-- MATERIAL SHOWN follows --

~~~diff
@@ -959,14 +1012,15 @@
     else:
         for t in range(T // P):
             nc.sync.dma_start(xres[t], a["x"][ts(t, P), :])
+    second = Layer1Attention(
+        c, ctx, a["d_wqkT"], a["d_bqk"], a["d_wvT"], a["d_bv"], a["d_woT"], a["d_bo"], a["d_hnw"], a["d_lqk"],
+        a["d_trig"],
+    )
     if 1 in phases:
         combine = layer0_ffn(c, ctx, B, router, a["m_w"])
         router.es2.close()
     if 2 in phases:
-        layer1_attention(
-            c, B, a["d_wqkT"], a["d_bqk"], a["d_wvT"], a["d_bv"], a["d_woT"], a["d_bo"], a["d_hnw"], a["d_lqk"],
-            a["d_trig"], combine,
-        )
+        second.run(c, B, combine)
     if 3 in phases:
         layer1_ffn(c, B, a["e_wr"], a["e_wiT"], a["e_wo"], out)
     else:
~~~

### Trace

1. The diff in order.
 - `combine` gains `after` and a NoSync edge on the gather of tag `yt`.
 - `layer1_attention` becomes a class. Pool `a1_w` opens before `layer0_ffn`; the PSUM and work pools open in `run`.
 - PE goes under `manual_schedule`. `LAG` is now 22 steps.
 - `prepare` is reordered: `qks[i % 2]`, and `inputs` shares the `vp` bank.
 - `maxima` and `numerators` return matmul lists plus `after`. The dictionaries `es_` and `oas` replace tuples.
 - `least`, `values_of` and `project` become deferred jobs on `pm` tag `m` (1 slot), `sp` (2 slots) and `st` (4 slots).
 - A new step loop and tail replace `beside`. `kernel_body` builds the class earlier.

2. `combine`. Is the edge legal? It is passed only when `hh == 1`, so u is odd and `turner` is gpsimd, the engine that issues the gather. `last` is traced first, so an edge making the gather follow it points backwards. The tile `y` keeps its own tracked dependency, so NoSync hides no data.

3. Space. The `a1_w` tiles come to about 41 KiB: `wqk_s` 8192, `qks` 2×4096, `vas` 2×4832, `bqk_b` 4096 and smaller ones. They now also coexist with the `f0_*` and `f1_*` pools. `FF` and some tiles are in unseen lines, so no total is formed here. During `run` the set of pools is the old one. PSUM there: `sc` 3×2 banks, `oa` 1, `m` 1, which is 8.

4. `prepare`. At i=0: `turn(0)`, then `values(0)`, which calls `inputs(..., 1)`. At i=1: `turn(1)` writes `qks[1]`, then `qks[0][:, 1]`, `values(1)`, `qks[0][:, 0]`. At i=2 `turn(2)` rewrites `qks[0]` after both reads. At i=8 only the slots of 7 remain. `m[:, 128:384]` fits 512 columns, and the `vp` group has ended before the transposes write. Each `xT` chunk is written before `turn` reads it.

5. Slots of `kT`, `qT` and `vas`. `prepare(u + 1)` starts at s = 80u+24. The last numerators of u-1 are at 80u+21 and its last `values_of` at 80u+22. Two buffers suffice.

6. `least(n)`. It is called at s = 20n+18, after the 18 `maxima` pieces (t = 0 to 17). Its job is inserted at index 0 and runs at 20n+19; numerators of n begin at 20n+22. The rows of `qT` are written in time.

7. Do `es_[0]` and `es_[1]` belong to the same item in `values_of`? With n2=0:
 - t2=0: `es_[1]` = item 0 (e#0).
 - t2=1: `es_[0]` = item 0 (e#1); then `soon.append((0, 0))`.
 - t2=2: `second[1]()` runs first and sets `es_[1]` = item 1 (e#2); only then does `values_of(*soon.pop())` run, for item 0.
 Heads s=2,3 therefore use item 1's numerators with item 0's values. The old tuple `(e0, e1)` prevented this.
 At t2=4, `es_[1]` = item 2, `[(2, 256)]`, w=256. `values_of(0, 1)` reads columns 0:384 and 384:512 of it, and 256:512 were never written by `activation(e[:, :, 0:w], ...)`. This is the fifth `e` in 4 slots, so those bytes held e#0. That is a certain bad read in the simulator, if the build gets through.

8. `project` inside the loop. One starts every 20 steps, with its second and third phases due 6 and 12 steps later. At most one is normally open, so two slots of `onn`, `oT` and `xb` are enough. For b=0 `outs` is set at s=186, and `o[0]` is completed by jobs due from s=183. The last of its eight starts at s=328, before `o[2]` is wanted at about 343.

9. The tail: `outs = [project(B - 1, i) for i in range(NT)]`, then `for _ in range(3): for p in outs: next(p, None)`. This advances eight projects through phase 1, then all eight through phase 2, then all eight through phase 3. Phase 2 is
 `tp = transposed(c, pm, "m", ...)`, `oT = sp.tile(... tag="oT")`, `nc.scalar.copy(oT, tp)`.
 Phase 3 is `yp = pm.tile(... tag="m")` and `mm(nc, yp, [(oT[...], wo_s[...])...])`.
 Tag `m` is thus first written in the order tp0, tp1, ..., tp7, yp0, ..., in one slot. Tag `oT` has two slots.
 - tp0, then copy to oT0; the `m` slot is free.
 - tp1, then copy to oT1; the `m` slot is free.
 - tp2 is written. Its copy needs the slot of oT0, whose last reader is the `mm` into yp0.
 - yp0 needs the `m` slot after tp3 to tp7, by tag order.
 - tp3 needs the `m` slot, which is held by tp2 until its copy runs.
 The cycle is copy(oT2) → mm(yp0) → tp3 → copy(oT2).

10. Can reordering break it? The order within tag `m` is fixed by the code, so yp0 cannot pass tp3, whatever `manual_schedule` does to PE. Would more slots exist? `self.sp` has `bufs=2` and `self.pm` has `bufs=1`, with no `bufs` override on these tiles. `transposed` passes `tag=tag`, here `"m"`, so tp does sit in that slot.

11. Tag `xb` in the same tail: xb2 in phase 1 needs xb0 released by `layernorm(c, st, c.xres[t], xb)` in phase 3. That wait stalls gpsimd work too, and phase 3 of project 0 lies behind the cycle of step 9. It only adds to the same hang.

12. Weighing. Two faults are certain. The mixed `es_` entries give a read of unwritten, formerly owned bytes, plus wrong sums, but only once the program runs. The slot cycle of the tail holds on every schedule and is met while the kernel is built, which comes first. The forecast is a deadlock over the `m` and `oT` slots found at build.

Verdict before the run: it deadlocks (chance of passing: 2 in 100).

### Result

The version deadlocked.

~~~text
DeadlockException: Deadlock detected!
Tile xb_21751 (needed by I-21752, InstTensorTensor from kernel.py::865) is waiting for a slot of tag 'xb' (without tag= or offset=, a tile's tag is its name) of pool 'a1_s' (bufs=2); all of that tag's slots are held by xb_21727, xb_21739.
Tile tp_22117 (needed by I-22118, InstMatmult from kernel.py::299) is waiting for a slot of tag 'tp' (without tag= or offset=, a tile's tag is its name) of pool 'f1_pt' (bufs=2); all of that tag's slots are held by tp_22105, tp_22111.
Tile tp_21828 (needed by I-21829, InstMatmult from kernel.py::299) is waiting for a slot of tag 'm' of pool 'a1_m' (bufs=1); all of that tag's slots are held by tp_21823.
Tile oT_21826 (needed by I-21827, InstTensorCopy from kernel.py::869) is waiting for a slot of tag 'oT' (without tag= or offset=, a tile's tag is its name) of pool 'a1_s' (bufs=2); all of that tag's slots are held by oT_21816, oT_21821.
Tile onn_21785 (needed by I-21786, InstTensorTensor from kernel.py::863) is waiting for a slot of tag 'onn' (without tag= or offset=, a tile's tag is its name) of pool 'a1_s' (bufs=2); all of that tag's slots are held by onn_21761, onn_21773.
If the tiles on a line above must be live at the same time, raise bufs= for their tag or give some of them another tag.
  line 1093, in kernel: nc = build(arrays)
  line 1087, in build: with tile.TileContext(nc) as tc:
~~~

-- MATERIAL SHOWN concluded --

**WHAT THE EXERCISE ASKS**
The records above need copying again. Keep each word as it is.

**THE COMPLETED TASK**
~~~diff
@@ -959,14 +1012,15 @@
     else:
         for t in range(T // P):
             nc.sync.dma_start(xres[t], a["x"][ts(t, P), :])
+    second = Layer1Attention(
+        c, ctx, a["d_wqkT"], a["d_bqk"], a["d_wvT"], a["d_bv"], a["d_woT"], a["d_bo"], a["d_hnw"], a["d_lqk"],
+        a["d_trig"],
+    )
     if 1 in phases:
         combine = layer0_ffn(c, ctx, B, router, a["m_w"])
         router.es2.close()
     if 2 in phases:
-        layer1_attention(
-            c, B, a["d_wqkT"], a["d_bqk"], a["d_wvT"], a["d_bv"], a["d_woT"], a["d_bo"], a["d_hnw"], a["d_lqk"],
-            a["d_trig"], combine,
-        )
+        second.run(c, B, combine)
     if 3 in phases:
         layer1_ffn(c, B, a["e_wr"], a["e_wiT"], a["e_wo"], out)
     else:
~~~

### Trace

1. The diff in order.
 - `combine` gains `after` and a NoSync edge on the gather of tag `yt`.
 - `layer1_attention` becomes a class. Pool `a1_w` opens before `layer0_ffn`; the PSUM and work pools open in `run`.
 - PE goes under `manual_schedule`. `LAG` is now 22 steps.
 - `prepare` is reordered: `qks[i % 2]`, and `inputs` shares the `vp` bank.
 - `maxima` and `numerators` return matmul lists plus `after`. The dictionaries `es_` and `oas` replace tuples.
 - `least`, `values_of` and `project` become deferred jobs on `pm` tag `m` (1 slot), `sp` (2 slots) and `st` (4 slots).
 - A new step loop and tail replace `beside`. `kernel_body` builds the class earlier.

2. `combine`. Is the edge legal? It is passed only when `hh == 1`, so u is odd and `turner` is gpsimd, the engine that issues the gather. `last` is traced first, so an edge making the gather follow it points backwards. The tile `y` keeps its own tracked dependency, so NoSync hides no data.

3. Space. The `a1_w` tiles come to about 41 KiB: `wqk_s` 8192, `qks` 2×4096, `vas` 2×4832, `bqk_b` 4096 and smaller ones. They now also coexist with the `f0_*` and `f1_*` pools. `FF` and some tiles are in unseen lines, so no total is formed here. During `run` the set of pools is the old one. PSUM there: `sc` 3×2 banks, `oa` 1, `m` 1, which is 8.

4. `prepare`. At i=0: `turn(0)`, then `values(0)`, which calls `inputs(..., 1)`. At i=1: `turn(1)` writes `qks[1]`, then `qks[0][:, 1]`, `values(1)`, `qks[0][:, 0]`. At i=2 `turn(2)` rewrites `qks[0]` after both reads. At i=8 only the slots of 7 remain. `m[:, 128:384]` fits 512 columns, and the `vp` group has ended before the transposes write. Each `xT` chunk is written before `turn` reads it.

5. Slots of `kT`, `qT` and `vas`. `prepare(u + 1)` starts at s = 80u+24. The last numerators of u-1 are at 80u+21 and its last `values_of` at 80u+22. Two buffers suffice.

6. `least(n)`. It is called at s = 20n+18, after the 18 `maxima` pieces (t = 0 to 17). Its job is inserted at index 0 and runs at 20n+19; numerators of n begin at 20n+22. The rows of `qT` are written in time.

7. Do `es_[0]` and `es_[1]` belong to the same item in `values_of`? With n2=0:
 - t2=0: `es_[1]` = item 0 (e#0).
 - t2=1: `es_[0]` = item 0 (e#1); then `soon.append((0, 0))`.
 - t2=2: `second[1]()` runs first and sets `es_[1]` = item 1 (e#2); only then does `values_of(*soon.pop())` run, for item 0.
 Heads s=2,3 therefore use item 1's numerators with item 0's values. The old tuple `(e0, e1)` prevented this.
 At t2=4, `es_[1]` = item 2, `[(2, 256)]`, w=256. `values_of(0, 1)` reads columns 0:384 and 384:512 of it, and 256:512 were never written by `activation(e[:, :, 0:w], ...)`. This is the fifth `e` in 4 slots, so those bytes held e#0. That is a certain bad read in the simulator, if the build gets through.

8. `project` inside the loop. One starts every 20 steps, with its second and third phases due 6 and 12 steps later. At most one is normally open, so two slots of `onn`, `oT` and `xb` are enough. For b=0 `outs` is set at s=186, and `o[0]` is completed by jobs due from s=183. The last of its eight starts at s=328, before `o[2]` is wanted at about 343.

9. The tail: `outs = [project(B - 1, i) for i in range(NT)]`, then `for _ in range(3): for p in outs: next(p, None)`. This advances eight projects through phase 1, then all eight through phase 2, then all eight through phase 3. Phase 2 is
 `tp = transposed(c, pm, "m", ...)`, `oT = sp.tile(... tag="oT")`, `nc.scalar.copy(oT, tp)`.
 Phase 3 is `yp = pm.tile(... tag="m")` and `mm(nc, yp, [(oT[...], wo_s[...])...])`.
 Tag `m` is thus first written in the order tp0, tp1, ..., tp7, yp0, ..., in one slot. Tag `oT` has two slots.
 - tp0, then copy to oT0; the `m` slot is free.
 - tp1, then copy to oT1; the `m` slot is free.
 - tp2 is written. Its copy needs the slot of oT0, whose last reader is the `mm` into yp0.
 - yp0 needs the `m` slot after tp3 to tp7, by tag order.
 - tp3 needs the `m` slot, which is held by tp2 until its copy runs.
 The cycle is copy(oT2) → mm(yp0) → tp3 → copy(oT2).

10. Can reordering break it? The order within tag `m` is fixed by the code, so yp0 cannot pass tp3, whatever `manual_schedule` does to PE. Would more slots exist? `self.sp` has `bufs=2` and `self.pm` has `bufs=1`, with no `bufs` override on these tiles. `transposed` passes `tag=tag`, here `"m"`, so tp does sit in that slot.

11. Tag `xb` in the same tail: xb2 in phase 1 needs xb0 released by `layernorm(c, st, c.xres[t], xb)` in phase 3. That wait stalls gpsimd work too, and phase 3 of project 0 lies behind the cycle of step 9. It only adds to the same hang.

12. Weighing. Two faults are certain. The mixed `es_` entries give a read of unwritten, formerly owned bytes, plus wrong sums, but only once the program runs. The slot cycle of the tail holds on every schedule and is met while the kernel is built, which comes first. The forecast is a deadlock over the `m` and `oT` slots found at build.

Verdict before the run: it deadlocks (chance of passing: 2 in 100).

### Result

The version deadlocked.

~~~text
DeadlockException: Deadlock detected!
Tile xb_21751 (needed by I-21752, InstTensorTensor from kernel.py::865) is waiting for a slot of tag 'xb' (without tag= or offset=, a tile's tag is its name) of pool 'a1_s' (bufs=2); all of that tag's slots are held by xb_21727, xb_21739.
Tile tp_22117 (needed by I-22118, InstMatmult from kernel.py::299) is waiting for a slot of tag 'tp' (without tag= or offset=, a tile's tag is its name) of pool 'f1_pt' (bufs=2); all of that tag's slots are held by tp_22105, tp_22111.
Tile tp_21828 (needed by I-21829, InstMatmult from kernel.py::299) is waiting for a slot of tag 'm' of pool 'a1_m' (bufs=1); all of that tag's slots are held by tp_21823.
Tile oT_21826 (needed by I-21827, InstTensorCopy from kernel.py::869) is waiting for a slot of tag 'oT' (without tag= or offset=, a tile's tag is its name) of pool 'a1_s' (bufs=2); all of that tag's slots are held by oT_21816, oT_21821.
Tile onn_21785 (needed by I-21786, InstTensorTensor from kernel.py::863) is waiting for a slot of tag 'onn' (without tag= or offset=, a tile's tag is its name) of pool 'a1_s' (bufs=2); all of that tag's slots are held by onn_21761, onn_21773.
If the tiles on a line above must be live at the same time, raise bufs= for their tag or give some of them another tag.
  line 1093, in kernel: nc = build(arrays)
  line 1087, in build: with tile.TileContext(nc) as tc:
~~~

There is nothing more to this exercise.